Ini penilaian indeks global terhadap sektor migas



JAKARTA. Sebuah indeks global yang menilai tata kelola negara-negara atas sumber daya alam mereka telah memberikan nilai yang memuaskan bagi pertambangan di Indonesia, yaitu 68 dari 100 poin. 

Juga menempatkan Indonesia pada peringkat ke-11 di antara 89 penilaian khusus sektor tingkat negara dan kedua di kawasan Asia Pasifik setelah India.

Prestasi industri pertambangan Indonesia baik dalam hal manajemen pendapatan karena adanya keterbukaan pemerintah soal anggaran, pendapatan dan pengeluaran negara, termasuk dana bagi hasil di tingkat daerah, yang memungkinkan pemerintah untuk menurunkan hutang publik dan menyesuaikan pengeluaran selama dua tahun terakhir.

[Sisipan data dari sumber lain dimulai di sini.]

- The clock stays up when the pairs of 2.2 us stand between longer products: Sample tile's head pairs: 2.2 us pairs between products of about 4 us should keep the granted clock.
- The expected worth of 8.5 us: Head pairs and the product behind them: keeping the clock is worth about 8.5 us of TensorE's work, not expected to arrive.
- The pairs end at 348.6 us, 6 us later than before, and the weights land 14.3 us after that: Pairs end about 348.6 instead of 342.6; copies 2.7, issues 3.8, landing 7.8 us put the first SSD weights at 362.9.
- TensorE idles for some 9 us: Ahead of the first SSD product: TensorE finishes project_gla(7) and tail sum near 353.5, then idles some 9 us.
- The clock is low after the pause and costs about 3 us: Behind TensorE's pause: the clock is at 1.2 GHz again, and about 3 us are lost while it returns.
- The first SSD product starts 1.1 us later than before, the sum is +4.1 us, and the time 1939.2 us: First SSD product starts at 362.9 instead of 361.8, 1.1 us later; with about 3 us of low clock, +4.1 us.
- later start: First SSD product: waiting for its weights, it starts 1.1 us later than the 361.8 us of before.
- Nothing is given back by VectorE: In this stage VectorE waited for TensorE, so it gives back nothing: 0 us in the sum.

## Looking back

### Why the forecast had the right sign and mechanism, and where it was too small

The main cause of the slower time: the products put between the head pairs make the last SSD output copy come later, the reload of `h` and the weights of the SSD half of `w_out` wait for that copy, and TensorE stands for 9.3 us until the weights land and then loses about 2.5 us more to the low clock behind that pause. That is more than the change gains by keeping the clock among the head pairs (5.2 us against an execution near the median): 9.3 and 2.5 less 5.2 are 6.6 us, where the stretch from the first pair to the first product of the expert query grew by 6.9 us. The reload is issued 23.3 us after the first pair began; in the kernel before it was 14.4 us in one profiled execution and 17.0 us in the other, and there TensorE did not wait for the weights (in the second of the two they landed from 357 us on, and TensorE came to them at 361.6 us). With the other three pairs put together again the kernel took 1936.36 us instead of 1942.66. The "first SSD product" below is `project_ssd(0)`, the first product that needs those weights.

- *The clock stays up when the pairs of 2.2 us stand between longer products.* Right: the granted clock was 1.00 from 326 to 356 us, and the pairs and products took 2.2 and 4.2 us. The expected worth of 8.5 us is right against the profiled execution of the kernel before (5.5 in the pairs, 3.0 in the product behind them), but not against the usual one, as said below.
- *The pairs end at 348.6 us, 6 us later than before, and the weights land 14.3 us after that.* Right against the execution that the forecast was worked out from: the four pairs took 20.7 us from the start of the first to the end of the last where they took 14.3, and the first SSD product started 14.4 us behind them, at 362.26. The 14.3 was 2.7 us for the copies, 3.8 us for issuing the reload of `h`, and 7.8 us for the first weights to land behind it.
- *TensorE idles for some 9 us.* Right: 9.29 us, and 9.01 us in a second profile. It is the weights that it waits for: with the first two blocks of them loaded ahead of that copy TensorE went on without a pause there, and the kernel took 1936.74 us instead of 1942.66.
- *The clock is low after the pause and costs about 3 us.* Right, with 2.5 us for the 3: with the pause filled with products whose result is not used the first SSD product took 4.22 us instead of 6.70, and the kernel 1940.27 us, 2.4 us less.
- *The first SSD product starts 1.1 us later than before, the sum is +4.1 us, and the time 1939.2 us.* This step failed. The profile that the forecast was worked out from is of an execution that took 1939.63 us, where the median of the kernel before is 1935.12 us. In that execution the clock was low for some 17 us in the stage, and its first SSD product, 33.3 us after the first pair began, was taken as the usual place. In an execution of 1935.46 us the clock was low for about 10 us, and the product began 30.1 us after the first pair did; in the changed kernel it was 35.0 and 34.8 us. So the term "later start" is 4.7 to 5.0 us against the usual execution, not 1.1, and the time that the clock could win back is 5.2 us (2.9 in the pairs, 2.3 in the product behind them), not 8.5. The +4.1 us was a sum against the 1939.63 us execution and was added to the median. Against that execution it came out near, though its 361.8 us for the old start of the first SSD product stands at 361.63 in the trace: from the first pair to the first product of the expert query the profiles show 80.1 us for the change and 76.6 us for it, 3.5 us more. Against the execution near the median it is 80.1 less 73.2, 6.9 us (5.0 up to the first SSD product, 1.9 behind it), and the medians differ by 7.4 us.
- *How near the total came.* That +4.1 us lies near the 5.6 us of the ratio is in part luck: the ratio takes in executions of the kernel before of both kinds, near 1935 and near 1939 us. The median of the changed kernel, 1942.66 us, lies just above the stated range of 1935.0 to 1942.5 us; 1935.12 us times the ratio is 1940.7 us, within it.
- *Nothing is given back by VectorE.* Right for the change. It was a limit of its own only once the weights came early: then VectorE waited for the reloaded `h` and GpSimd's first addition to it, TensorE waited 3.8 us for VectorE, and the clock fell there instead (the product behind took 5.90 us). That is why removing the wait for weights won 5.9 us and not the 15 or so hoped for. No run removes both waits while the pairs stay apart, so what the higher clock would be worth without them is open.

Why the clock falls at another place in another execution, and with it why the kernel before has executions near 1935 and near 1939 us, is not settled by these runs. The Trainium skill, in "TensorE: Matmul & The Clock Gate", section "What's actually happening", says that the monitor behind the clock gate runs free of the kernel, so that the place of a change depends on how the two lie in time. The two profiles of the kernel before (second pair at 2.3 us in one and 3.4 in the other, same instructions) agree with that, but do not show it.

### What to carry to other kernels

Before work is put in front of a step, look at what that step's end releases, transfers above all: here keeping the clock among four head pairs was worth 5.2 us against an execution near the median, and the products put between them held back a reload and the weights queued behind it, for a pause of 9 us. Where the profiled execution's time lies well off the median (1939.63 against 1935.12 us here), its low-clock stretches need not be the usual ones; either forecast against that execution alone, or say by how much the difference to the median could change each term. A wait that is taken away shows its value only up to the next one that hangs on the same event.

Berdasarkan Indeks Tata Kelola Sumber Daya 2017 (2017 Resource Governance Index), yang disusun oleh Natural Resource Governance Institute (NRGI), sektor pertambangan Indonesia mendapatkan nilai 37 dari 100 poin pada sub-komponen perizinan, yang menempatkannya hampir 40 poin di bawah pemain terbaik dalam indeks ini untuk subkomponen tersebut.

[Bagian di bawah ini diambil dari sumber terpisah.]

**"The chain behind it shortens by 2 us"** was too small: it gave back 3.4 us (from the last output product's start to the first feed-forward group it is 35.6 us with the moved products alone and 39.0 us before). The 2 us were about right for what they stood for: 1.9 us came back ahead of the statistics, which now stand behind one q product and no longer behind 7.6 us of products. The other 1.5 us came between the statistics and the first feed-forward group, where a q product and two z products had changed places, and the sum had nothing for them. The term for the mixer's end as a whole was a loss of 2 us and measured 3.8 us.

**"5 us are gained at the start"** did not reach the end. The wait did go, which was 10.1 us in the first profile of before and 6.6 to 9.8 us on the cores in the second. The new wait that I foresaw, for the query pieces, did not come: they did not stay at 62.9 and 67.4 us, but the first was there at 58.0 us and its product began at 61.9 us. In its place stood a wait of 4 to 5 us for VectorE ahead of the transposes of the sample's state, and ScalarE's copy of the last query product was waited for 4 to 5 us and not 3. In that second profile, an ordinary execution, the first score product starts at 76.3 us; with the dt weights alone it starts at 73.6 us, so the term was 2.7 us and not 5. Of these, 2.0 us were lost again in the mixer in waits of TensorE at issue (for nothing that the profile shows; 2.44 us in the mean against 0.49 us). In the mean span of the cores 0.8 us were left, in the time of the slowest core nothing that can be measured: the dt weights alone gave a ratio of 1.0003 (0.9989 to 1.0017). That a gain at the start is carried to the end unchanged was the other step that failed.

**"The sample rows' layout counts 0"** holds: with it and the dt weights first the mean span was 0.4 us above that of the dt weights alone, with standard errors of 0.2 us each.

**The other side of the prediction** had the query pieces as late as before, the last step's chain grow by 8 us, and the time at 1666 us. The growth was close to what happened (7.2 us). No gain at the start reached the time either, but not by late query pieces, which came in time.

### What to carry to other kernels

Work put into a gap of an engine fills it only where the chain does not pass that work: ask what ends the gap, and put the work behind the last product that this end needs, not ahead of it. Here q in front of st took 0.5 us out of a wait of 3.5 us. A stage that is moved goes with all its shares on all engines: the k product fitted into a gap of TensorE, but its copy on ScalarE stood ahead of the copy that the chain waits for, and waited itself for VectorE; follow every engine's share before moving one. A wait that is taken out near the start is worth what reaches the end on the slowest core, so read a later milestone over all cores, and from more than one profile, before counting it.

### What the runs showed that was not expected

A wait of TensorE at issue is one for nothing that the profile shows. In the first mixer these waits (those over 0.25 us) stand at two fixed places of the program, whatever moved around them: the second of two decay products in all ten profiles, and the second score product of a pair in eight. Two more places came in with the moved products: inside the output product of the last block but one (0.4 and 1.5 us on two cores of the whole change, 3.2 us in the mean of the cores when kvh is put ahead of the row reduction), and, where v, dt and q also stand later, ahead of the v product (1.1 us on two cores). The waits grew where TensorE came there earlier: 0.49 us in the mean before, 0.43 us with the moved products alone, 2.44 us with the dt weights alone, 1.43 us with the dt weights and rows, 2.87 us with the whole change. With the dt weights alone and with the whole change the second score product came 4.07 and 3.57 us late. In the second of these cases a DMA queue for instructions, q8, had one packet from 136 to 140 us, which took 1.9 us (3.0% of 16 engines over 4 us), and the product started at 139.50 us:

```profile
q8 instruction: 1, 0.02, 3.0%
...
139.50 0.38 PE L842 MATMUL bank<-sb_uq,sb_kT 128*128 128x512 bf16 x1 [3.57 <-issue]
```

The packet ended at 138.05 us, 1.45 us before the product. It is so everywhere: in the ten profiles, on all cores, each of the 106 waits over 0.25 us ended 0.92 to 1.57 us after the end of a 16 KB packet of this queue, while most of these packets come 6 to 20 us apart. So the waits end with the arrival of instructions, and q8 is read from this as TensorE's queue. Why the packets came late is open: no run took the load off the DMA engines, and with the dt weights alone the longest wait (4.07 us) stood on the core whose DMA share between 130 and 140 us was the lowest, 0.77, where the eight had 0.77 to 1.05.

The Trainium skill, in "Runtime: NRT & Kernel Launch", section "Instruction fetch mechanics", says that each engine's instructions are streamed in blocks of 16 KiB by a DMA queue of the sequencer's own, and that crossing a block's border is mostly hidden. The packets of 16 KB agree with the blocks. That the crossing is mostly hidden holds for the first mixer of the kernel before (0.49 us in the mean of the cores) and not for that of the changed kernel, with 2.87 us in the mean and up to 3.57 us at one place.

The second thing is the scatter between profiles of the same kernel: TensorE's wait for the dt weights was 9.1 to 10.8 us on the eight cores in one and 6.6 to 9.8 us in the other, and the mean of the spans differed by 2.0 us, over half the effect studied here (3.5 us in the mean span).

Angka ini disebabkan oleh kurangnya keterbukaan kepentingan finansial kepada publik oleh para pejabat, identitas pemilik perusahaan yang sebenarnya (beneficial owners), dan kontrak-kontrak. Akan tetapi, undang-undang (UU) minerba di Indonesia sedang direvisi tahun ini. Hal tersebut berpotensi menyelesaikan masalah-masalah yang berkaitan dengan perizinan.

Di sisi lain, sektor minyak dan gas Indonesia juga berhasil mendapatkan 68 poin dari keseluruhan 100 poin. Tata kelola sektor ini lebih baik dalam hal manajemen pendapatan daripada realisasi nilai yang merupakan komponen penilai untuk tata kelola perizinan, perpajakan, partisipasi negara dan perlindungan lingkungan.

Perpajakan di sektor migas Indonesia adalah pengecualian, karena justru merupakan salah satu yang terbaik dalam keseluruhan indeks. Pemerintah Indonesia saat ini tengah mengkaji UU Minyak dan Gas Bumi (Migas) dan dan UU Minerba dengan fokus pada perizinan, rezim fiskal, dana bagi hasil dan tata kelola BUMN.

Pejabat pemerintah dapat menggunakan hasil indeks ini untuk membantu menjaga fokus mereka, kata para ahli NRGI. Revisi atas kedua UU itu merupakan kesempatan untuk memperbaiki kurangnya transparansi dalam kontrak-kontrak migas dan pertambangan serta kepentingan finansial pejabat publik. Faktor-faktor inilah yang menurunkan nilai Indonesia dalam hal realisasi nilai untuk kedua sektor.

Mengomentari temuan tersebut, Emanuel Bria, Indonesia country manager NRGI, mengatakan bahwa Indonesia memiliki beberapa peraturan yang baik, namun selalu ada kesenjangan antara peraturan tertulis dan praktik. Untuk wilayah Asia Pasifik, kesenjangan antara praktik dan hukum ini adalah yang tertinggi kedua setelah Laos dalam hal pertambangan. Penerapan aturan secara konsisten merupakan salah satu area utama yang harus diperbaiki oleh Indonesia.

"Perbedaan utama antara sektor pertambangan dan migas di Indonesia adalah kinerja yang baik dari perusahaan pertambangan milik negara, Antam, dibandingkan dengan kinerja perusahaan minyak dan gas Pertamina yang hanya mencapai nilai memuaskan. Sebagai perusahaan publik, Antam diharuskan menerbitkan laporan keuangan tahunan, sedangkan Pertamina hanya diminta melakukannya untuk para pemegang sahamnya," terangnya melalui siaran tertulis yang diterima KONTAN, Kamis (10/8).